[what] Pandas (Panel Data Analysis) In Python

 

Pandas is mainly used for data analysis and associated manipulation of tabular data in DataFrames. 

The pandas library is built upon another library NumPy which manipulates data in the form of arrays.

Sub-topics:
  1. Advantage of Pandas
  2. Practical Use of Pandas
  3. Commonly used Pandas methods
    1. Creating Data Frames/Series from scratch
    2. Import/Export Data Frames/Series from/to external sources
    3. Preview Data
    4. Preview Meta Data
    5. Preview Data Description
    6. Selecting Specific Row/Column of Data
    7. Dropping Data
    8. Imputing Data


Advantage of Pandas.

Pandas supports various data manipulation operations such as merging, reshaping, selecting, as well as data cleaning, and data wrangling features. 

Pandas allows importing data from various file formats such as comma-separated values, JSON, Parquet, SQL database tables or queries, and Microsoft Excel.

Practical Use of Pandas.

Pandas provides data structures and operations for manipulating numerical tables and time series.
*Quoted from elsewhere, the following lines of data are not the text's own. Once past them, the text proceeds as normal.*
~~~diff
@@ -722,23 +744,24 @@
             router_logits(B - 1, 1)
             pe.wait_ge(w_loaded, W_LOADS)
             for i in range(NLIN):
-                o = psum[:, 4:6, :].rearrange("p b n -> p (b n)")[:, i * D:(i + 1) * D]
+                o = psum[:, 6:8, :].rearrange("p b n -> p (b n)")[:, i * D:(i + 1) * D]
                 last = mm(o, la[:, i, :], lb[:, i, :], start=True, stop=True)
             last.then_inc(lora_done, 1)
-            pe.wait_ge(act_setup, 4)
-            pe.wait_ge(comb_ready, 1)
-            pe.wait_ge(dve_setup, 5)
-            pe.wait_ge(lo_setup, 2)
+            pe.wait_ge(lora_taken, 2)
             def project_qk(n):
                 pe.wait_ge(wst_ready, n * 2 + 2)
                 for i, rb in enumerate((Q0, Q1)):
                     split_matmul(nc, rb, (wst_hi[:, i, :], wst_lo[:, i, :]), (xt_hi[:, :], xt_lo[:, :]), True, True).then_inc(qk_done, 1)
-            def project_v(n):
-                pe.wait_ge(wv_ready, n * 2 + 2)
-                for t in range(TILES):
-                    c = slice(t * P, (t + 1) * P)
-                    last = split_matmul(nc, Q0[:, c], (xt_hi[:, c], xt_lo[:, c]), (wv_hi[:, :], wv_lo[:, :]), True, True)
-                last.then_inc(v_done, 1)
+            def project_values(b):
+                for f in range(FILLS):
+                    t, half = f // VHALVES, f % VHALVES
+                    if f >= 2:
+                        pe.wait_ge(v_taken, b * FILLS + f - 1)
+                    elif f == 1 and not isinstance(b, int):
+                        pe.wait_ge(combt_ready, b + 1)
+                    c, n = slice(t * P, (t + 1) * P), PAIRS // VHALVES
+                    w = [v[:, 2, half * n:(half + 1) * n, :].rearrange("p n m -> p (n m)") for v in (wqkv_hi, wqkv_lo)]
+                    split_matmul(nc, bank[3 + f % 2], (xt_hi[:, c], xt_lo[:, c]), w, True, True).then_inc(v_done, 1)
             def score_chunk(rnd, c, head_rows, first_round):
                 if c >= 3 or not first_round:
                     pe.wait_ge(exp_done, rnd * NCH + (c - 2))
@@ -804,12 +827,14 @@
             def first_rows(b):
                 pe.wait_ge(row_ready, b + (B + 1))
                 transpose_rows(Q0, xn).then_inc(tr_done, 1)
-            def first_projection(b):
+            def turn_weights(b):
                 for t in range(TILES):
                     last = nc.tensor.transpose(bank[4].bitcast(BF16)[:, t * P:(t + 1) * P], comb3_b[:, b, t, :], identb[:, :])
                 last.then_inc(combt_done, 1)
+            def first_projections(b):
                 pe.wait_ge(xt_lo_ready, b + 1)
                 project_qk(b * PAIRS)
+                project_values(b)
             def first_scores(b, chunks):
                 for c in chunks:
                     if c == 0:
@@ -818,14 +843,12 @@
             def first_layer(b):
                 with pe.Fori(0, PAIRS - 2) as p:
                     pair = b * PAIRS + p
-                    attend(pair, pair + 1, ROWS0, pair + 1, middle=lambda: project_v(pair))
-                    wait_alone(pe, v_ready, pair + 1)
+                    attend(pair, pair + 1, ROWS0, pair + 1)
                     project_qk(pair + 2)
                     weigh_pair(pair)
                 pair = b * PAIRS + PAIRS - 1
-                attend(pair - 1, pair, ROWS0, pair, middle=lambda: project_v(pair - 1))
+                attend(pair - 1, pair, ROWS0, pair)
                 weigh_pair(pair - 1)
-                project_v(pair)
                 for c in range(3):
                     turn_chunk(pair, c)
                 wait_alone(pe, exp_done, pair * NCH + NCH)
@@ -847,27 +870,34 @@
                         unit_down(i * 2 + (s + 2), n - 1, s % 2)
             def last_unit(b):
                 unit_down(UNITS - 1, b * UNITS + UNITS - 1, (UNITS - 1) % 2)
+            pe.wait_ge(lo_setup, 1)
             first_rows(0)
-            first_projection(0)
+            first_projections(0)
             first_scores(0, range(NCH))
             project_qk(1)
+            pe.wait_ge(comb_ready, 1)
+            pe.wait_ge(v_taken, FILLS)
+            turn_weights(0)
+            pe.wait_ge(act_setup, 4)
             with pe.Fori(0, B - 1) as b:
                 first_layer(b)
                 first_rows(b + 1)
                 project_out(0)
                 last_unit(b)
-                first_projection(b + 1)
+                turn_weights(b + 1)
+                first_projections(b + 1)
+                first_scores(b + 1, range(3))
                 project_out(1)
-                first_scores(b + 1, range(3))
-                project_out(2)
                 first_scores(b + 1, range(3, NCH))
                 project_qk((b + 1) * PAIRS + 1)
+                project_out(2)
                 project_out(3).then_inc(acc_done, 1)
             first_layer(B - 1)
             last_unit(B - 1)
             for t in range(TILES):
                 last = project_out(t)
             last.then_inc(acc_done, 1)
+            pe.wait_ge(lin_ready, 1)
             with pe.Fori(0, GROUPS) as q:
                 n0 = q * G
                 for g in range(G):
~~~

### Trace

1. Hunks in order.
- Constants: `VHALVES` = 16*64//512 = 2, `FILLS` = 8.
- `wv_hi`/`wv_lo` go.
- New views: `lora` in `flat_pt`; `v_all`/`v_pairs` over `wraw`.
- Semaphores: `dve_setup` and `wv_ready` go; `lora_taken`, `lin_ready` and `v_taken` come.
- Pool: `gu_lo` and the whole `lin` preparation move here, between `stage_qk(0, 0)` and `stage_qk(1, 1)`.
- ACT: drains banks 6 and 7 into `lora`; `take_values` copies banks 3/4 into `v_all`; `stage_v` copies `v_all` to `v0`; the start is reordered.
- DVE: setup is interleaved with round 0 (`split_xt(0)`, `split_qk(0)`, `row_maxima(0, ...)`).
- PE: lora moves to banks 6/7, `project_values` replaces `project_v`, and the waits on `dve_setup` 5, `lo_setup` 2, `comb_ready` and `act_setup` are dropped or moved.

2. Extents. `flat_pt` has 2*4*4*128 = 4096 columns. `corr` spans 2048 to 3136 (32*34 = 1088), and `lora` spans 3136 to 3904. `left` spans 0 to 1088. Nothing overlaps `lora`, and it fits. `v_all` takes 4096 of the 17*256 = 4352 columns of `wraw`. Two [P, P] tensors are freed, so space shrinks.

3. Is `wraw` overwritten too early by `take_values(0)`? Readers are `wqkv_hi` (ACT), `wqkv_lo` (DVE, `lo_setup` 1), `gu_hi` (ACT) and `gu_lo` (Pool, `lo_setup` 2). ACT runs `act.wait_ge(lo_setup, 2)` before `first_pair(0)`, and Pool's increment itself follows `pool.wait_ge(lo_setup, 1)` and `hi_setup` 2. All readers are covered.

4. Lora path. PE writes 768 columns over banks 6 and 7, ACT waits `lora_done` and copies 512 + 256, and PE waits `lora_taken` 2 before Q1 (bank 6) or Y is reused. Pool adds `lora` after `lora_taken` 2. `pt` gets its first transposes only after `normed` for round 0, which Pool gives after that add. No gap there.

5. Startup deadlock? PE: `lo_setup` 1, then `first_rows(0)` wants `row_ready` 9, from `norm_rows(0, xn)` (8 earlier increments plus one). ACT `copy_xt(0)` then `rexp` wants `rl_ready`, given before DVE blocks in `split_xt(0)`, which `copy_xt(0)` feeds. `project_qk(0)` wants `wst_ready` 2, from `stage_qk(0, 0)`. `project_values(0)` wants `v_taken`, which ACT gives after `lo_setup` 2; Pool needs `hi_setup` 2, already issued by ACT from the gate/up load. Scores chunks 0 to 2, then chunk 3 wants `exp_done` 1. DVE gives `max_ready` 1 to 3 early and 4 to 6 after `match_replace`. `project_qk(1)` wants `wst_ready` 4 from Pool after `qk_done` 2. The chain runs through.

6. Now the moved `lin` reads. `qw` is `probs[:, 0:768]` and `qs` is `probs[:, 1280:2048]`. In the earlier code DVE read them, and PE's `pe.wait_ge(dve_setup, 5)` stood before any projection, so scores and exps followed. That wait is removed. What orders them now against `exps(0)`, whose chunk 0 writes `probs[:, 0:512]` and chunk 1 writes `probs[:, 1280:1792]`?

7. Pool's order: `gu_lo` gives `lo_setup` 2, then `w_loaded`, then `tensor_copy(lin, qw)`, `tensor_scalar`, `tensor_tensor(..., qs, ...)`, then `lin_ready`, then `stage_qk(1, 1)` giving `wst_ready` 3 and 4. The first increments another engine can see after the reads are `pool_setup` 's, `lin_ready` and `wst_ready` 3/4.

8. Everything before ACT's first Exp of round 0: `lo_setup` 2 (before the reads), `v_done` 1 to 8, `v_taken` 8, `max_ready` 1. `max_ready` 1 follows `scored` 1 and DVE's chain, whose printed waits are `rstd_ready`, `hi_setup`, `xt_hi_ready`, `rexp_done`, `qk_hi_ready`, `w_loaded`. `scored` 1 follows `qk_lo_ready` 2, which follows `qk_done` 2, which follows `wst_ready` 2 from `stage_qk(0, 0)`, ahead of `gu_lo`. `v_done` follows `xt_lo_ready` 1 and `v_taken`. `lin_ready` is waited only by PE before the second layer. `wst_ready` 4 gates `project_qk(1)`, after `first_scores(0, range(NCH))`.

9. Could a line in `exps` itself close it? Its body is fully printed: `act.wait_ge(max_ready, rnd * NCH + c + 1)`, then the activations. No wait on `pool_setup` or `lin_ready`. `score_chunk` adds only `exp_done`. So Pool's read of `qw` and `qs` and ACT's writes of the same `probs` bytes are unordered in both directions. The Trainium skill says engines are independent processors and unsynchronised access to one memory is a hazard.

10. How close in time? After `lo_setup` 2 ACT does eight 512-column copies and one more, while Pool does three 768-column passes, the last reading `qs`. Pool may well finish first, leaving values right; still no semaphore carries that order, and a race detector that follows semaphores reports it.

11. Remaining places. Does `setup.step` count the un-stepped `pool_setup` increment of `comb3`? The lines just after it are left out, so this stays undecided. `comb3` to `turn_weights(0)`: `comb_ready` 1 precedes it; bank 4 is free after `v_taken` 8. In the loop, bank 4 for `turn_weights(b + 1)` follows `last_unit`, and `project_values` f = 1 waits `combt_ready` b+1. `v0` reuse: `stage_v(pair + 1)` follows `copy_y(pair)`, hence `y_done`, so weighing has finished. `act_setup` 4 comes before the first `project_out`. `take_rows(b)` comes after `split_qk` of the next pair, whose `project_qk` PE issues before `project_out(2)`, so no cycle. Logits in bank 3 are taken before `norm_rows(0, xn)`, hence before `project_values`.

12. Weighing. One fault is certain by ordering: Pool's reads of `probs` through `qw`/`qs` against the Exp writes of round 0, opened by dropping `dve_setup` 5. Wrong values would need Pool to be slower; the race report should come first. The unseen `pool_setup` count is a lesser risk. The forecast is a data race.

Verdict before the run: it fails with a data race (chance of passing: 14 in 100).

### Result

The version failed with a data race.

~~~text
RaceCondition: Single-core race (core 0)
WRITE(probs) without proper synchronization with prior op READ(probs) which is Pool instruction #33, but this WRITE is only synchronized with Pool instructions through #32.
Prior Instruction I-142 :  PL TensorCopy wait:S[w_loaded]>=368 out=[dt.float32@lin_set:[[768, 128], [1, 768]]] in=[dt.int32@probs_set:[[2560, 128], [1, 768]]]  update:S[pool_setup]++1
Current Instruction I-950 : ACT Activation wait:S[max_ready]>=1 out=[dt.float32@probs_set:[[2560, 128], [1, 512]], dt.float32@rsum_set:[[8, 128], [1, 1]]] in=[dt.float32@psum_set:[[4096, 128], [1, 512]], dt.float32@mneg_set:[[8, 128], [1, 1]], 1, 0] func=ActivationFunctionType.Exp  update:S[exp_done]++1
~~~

Together with MatPlotLib, Pandas help to generate various kinds of charts which provide meaningful insights on the data.
from pandas import DataFrame
import matplotlib.pyplot as plt
import numpy as np

a=np.array([[4,8,5,7,6],[2,3,4,2,6],[4,7,4,7,8],[2,6,4,8,6],[2,4,3,3,2]])
df=DataFrame(a, columns=['a','b','c','d','e'], index=[2,4,6,8,10])

df.plot(kind='bar')
# Turn on the grid
plt.minorticks_on()
plt.grid(which='major', linestyle='-', linewidth='0.5', color='green')
plt.grid(which='minor', linestyle=':', linewidth='0.5', color='black')

plt.show()



Commonly used Pandas methods.

Creating Data Frames/Series from scratch.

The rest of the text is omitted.